Cittadinanza, il tempo è ora: l'appello del Comitato per i diritti umani

Il 20 novembre 1989 l’Assemblea Generale delle Nazioni Unite approvava la Convenzione Onu sui Diritti dell’Infanzia, ratificata negli anni successivi da tutti i Paesi del mondo, ad eccezione degli Stati Uniti. In occasione del 20 novembre scorso, XXX Giornata Internazionale per i Diritti dell'Infanzia e dell'Adolescenza, il Comitato per i diritti umani – di cui fanno parte la Fondazione Nigrizia, il Movimento Nonviolento, il periodico delle comboniane Combonifem, il Monastero del Bene Comune dei padri stimmatini di Sezano a Verona e l’Associazione per la Pace – ha lanciato un appello per il superamento del gravoso stato di discriminazione che colpisce bambini e adolescenti nati o cresciuti in Italia, figli di immigrati regolarmente e stabilmente residenti e che per questo, seppur italiani “di fatto”, restano stranieri “per legge”.

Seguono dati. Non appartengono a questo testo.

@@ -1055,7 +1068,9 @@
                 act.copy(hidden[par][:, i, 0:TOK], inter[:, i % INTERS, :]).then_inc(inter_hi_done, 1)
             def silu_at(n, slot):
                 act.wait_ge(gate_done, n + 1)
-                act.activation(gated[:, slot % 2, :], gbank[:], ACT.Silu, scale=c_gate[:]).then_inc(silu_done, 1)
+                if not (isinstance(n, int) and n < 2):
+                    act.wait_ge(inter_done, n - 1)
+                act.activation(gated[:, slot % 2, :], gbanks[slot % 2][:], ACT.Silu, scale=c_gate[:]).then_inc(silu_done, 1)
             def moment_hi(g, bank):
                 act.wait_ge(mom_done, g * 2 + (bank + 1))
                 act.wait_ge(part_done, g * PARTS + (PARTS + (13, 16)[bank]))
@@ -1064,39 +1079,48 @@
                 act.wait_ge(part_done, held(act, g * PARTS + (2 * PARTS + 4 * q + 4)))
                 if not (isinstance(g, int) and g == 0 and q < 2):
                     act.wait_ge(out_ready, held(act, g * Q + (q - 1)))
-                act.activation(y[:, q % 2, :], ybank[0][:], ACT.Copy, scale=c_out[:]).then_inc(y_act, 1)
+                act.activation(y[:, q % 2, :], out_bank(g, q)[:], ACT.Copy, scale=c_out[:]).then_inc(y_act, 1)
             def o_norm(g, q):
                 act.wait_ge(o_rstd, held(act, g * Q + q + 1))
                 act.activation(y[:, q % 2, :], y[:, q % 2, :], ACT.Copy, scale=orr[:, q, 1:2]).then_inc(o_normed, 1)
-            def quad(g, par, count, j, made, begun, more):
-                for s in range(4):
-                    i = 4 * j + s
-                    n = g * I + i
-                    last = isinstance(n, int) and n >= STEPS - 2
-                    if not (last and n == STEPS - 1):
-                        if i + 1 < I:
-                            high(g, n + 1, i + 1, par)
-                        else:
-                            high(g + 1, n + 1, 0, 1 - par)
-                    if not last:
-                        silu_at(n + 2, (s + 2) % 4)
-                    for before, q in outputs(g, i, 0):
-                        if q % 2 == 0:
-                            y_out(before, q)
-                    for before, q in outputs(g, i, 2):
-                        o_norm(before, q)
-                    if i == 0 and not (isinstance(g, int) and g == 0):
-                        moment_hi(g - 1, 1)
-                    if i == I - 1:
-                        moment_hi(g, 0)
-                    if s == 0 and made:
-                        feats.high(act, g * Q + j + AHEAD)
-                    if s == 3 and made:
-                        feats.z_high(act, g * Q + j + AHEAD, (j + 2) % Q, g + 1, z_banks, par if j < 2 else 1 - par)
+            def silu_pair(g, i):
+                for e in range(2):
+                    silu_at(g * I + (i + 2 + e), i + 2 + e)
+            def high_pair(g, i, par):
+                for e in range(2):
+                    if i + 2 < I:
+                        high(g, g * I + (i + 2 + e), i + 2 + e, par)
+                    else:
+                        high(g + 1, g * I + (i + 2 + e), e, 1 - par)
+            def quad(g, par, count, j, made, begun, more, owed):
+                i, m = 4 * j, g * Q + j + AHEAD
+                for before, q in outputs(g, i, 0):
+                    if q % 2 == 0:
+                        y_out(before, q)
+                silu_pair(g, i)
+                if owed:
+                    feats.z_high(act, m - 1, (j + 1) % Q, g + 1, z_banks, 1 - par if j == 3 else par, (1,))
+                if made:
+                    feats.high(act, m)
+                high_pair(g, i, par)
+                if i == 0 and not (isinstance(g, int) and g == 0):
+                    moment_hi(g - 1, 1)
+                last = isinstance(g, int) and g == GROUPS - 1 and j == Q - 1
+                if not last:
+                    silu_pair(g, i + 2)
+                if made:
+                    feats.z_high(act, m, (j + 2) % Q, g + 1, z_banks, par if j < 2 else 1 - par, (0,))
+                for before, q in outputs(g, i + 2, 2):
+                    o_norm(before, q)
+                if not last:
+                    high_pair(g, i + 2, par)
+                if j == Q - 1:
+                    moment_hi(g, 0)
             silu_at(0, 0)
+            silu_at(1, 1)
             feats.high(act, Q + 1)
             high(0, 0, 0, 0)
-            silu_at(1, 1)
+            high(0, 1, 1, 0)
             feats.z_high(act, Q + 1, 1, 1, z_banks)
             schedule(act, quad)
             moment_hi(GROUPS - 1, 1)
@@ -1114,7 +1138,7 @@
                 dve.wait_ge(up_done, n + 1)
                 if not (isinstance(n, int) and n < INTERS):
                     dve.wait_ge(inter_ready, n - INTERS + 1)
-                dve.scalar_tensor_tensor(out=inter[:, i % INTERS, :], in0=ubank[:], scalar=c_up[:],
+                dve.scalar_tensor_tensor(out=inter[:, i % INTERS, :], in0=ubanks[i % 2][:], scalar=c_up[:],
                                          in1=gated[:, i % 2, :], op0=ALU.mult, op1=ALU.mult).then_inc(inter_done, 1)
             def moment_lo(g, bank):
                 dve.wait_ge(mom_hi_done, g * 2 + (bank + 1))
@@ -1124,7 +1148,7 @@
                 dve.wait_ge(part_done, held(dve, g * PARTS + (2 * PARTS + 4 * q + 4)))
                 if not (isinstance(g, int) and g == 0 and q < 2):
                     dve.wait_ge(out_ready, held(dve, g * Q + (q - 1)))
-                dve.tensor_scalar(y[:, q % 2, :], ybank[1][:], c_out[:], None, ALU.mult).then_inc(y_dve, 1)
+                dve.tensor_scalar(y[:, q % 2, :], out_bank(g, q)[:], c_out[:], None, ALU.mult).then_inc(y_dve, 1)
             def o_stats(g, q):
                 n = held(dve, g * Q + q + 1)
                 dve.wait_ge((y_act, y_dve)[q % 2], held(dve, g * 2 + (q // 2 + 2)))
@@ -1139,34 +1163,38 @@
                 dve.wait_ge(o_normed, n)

La Convenzione Onu stabilisce, si legge nell’appello, «che i minorenni sono titolari di diritti e non soltanto beneficiari di protezione e assistenza da parte degli adulti». Il Comitato Onu per il monitoraggio della tutela dei diritti dell’infanzia a livello locale ha rilevato in Italia, a febbraio scorso, diverse criticità. La prima è, si legge nel documento, la discriminazione «dei bambini in base al loro status, origine, orientamento sessuale e identità di genere». In secondo luogo, il Comitato denuncia l’alto tasso di abbandono scolastico dei minori rom, sinti e camminanti e «la condizione dei bambini rifugiati e richiedenti asilo soprattutto a seguito del primo decreto sicurezza» «che abolisce la protezione umanitaria e prolunga i tempi di ospitalità nei Centri di permanenza per il rimpatrio a 180 giorni».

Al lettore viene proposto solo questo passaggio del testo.